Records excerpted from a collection
----

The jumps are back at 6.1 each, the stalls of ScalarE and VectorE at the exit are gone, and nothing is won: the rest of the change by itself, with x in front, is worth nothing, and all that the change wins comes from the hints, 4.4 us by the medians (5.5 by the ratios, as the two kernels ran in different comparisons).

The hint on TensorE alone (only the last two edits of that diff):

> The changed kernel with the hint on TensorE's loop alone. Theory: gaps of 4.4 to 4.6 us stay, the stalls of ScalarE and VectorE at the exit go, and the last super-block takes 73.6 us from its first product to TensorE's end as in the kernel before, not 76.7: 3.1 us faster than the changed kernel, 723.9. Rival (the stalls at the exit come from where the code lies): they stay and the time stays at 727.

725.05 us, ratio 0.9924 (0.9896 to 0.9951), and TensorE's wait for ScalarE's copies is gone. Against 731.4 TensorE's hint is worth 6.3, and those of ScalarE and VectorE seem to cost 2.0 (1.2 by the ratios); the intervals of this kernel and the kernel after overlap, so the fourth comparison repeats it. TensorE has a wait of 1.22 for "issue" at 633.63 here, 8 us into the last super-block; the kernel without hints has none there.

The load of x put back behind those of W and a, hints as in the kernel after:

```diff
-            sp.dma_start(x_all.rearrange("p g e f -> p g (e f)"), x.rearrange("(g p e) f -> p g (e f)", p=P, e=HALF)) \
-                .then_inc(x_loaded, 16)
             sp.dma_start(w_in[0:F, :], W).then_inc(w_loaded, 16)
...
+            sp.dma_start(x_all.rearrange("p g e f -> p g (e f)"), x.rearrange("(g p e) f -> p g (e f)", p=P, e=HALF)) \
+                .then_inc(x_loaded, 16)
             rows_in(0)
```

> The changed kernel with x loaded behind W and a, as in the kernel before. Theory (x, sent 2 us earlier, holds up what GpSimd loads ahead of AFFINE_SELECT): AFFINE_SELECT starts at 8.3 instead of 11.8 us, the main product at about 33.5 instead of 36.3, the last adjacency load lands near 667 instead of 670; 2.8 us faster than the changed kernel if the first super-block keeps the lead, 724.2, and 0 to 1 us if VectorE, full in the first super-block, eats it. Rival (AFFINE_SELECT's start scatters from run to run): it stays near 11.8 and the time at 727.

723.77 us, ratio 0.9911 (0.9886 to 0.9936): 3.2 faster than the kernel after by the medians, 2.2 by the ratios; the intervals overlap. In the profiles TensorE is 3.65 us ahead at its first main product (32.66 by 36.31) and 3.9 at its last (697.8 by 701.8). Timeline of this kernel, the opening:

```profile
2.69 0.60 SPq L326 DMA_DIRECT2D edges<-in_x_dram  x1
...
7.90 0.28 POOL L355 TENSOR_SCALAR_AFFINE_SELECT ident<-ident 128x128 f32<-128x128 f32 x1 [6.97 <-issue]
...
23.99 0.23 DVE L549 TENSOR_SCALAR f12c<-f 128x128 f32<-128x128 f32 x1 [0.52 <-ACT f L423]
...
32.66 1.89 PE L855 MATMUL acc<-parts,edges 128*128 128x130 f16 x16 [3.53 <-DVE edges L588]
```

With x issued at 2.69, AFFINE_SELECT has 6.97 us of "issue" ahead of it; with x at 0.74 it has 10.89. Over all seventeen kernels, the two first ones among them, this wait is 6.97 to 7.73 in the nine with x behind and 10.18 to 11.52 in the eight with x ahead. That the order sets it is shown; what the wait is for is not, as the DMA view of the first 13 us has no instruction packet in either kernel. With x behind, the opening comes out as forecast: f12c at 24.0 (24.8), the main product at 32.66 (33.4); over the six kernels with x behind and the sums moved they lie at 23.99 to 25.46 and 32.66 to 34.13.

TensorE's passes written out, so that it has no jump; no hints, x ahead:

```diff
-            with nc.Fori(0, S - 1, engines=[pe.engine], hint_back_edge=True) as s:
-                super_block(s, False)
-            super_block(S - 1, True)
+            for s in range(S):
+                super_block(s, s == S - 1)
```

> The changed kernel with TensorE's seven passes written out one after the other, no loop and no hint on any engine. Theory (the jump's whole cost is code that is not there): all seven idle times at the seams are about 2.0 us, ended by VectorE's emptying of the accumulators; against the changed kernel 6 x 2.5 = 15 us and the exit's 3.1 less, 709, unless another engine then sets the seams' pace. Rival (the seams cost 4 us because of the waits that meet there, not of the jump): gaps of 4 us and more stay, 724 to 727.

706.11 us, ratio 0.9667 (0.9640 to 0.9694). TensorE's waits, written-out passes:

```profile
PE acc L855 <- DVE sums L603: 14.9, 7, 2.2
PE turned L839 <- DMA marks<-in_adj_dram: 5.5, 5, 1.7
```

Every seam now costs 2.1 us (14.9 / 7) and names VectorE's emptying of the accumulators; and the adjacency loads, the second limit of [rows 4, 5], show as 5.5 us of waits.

----

What you should do: Each line of the data above is to be duplicated exactly.

Result below:
The jumps are back at 6.1 each, the stalls of ScalarE and VectorE at the exit are gone, and nothing is won: the rest of the change by itself, with x in front, is worth nothing, and all that the change wins comes from the hints, 4.4 us by the medians (5.5 by the ratios, as the two kernels ran in different comparisons).

The hint on TensorE alone (only the last two edits of that diff):

> The changed kernel with the hint on TensorE's loop alone. Theory: gaps of 4.4 to 4.6 us stay, the stalls of ScalarE and VectorE at the exit go, and the last super-block takes 73.6 us from its first product to TensorE's end as in the kernel before, not 76.7: 3.1 us faster than the changed kernel, 723.9. Rival (the stalls at the exit come from where the code lies): they stay and the time stays at 727.

725.05 us, ratio 0.9924 (0.9896 to 0.9951), and TensorE's wait for ScalarE's copies is gone. Against 731.4 TensorE's hint is worth 6.3, and those of ScalarE and VectorE seem to cost 2.0 (1.2 by the ratios); the intervals of this kernel and the kernel after overlap, so the fourth comparison repeats it. TensorE has a wait of 1.22 for "issue" at 633.63 here, 8 us into the last super-block; the kernel without hints has none there.

The load of x put back behind those of W and a, hints as in the kernel after:

```diff
-            sp.dma_start(x_all.rearrange("p g e f -> p g (e f)"), x.rearrange("(g p e) f -> p g (e f)", p=P, e=HALF)) \
-                .then_inc(x_loaded, 16)
             sp.dma_start(w_in[0:F, :], W).then_inc(w_loaded, 16)
...
+            sp.dma_start(x_all.rearrange("p g e f -> p g (e f)"), x.rearrange("(g p e) f -> p g (e f)", p=P, e=HALF)) \
+                .then_inc(x_loaded, 16)
             rows_in(0)
```

> The changed kernel with x loaded behind W and a, as in the kernel before. Theory (x, sent 2 us earlier, holds up what GpSimd loads ahead of AFFINE_SELECT): AFFINE_SELECT starts at 8.3 instead of 11.8 us, the main product at about 33.5 instead of 36.3, the last adjacency load lands near 667 instead of 670; 2.8 us faster than the changed kernel if the first super-block keeps the lead, 724.2, and 0 to 1 us if VectorE, full in the first super-block, eats it. Rival (AFFINE_SELECT's start scatters from run to run): it stays near 11.8 and the time at 727.

723.77 us, ratio 0.9911 (0.9886 to 0.9936): 3.2 faster than the kernel after by the medians, 2.2 by the ratios; the intervals overlap. In the profiles TensorE is 3.65 us ahead at its first main product (32.66 by 36.31) and 3.9 at its last (697.8 by 701.8). Timeline of this kernel, the opening:

```profile
2.69 0.60 SPq L326 DMA_DIRECT2D edges<-in_x_dram  x1
...
7.90 0.28 POOL L355 TENSOR_SCALAR_AFFINE_SELECT ident<-ident 128x128 f32<-128x128 f32 x1 [6.97 <-issue]
...
23.99 0.23 DVE L549 TENSOR_SCALAR f12c<-f 128x128 f32<-128x128 f32 x1 [0.52 <-ACT f L423]
...
32.66 1.89 PE L855 MATMUL acc<-parts,edges 128*128 128x130 f16 x16 [3.53 <-DVE edges L588]
```

With x issued at 2.69, AFFINE_SELECT has 6.97 us of "issue" ahead of it; with x at 0.74 it has 10.89. Over all seventeen kernels, the two first ones among them, this wait is 6.97 to 7.73 in the nine with x behind and 10.18 to 11.52 in the eight with x ahead. That the order sets it is shown; what the wait is for is not, as the DMA view of the first 13 us has no instruction packet in either kernel. With x behind, the opening comes out as forecast: f12c at 24.0 (24.8), the main product at 32.66 (33.4); over the six kernels with x behind and the sums moved they lie at 23.99 to 25.46 and 32.66 to 34.13.

TensorE's passes written out, so that it has no jump; no hints, x ahead:

```diff
-            with nc.Fori(0, S - 1, engines=[pe.engine], hint_back_edge=True) as s:
-                super_block(s, False)
-            super_block(S - 1, True)
+            for s in range(S):
+                super_block(s, s == S - 1)
```

> The changed kernel with TensorE's seven passes written out one after the other, no loop and no hint on any engine. Theory (the jump's whole cost is code that is not there): all seven idle times at the seams are about 2.0 us, ended by VectorE's emptying of the accumulators; against the changed kernel 6 x 2.5 = 15 us and the exit's 3.1 less, 709, unless another engine then sets the seams' pace. Rival (the seams cost 4 us because of the waits that meet there, not of the jump): gaps of 4 us and more stay, 724 to 727.

706.11 us, ratio 0.9667 (0.9640 to 0.9694). TensorE's waits, written-out passes:

```profile
PE acc L855 <- DVE sums L603: 14.9, 7, 2.2
PE turned L839 <- DMA marks<-in_adj_dram: 5.5, 5, 1.7
```

Every seam now costs 2.1 us (14.9 / 7) and names VectorE's emptying of the accumulators; and the adjacency loads, the second limit of [rows 4, 5], show as 5.5 us of waits.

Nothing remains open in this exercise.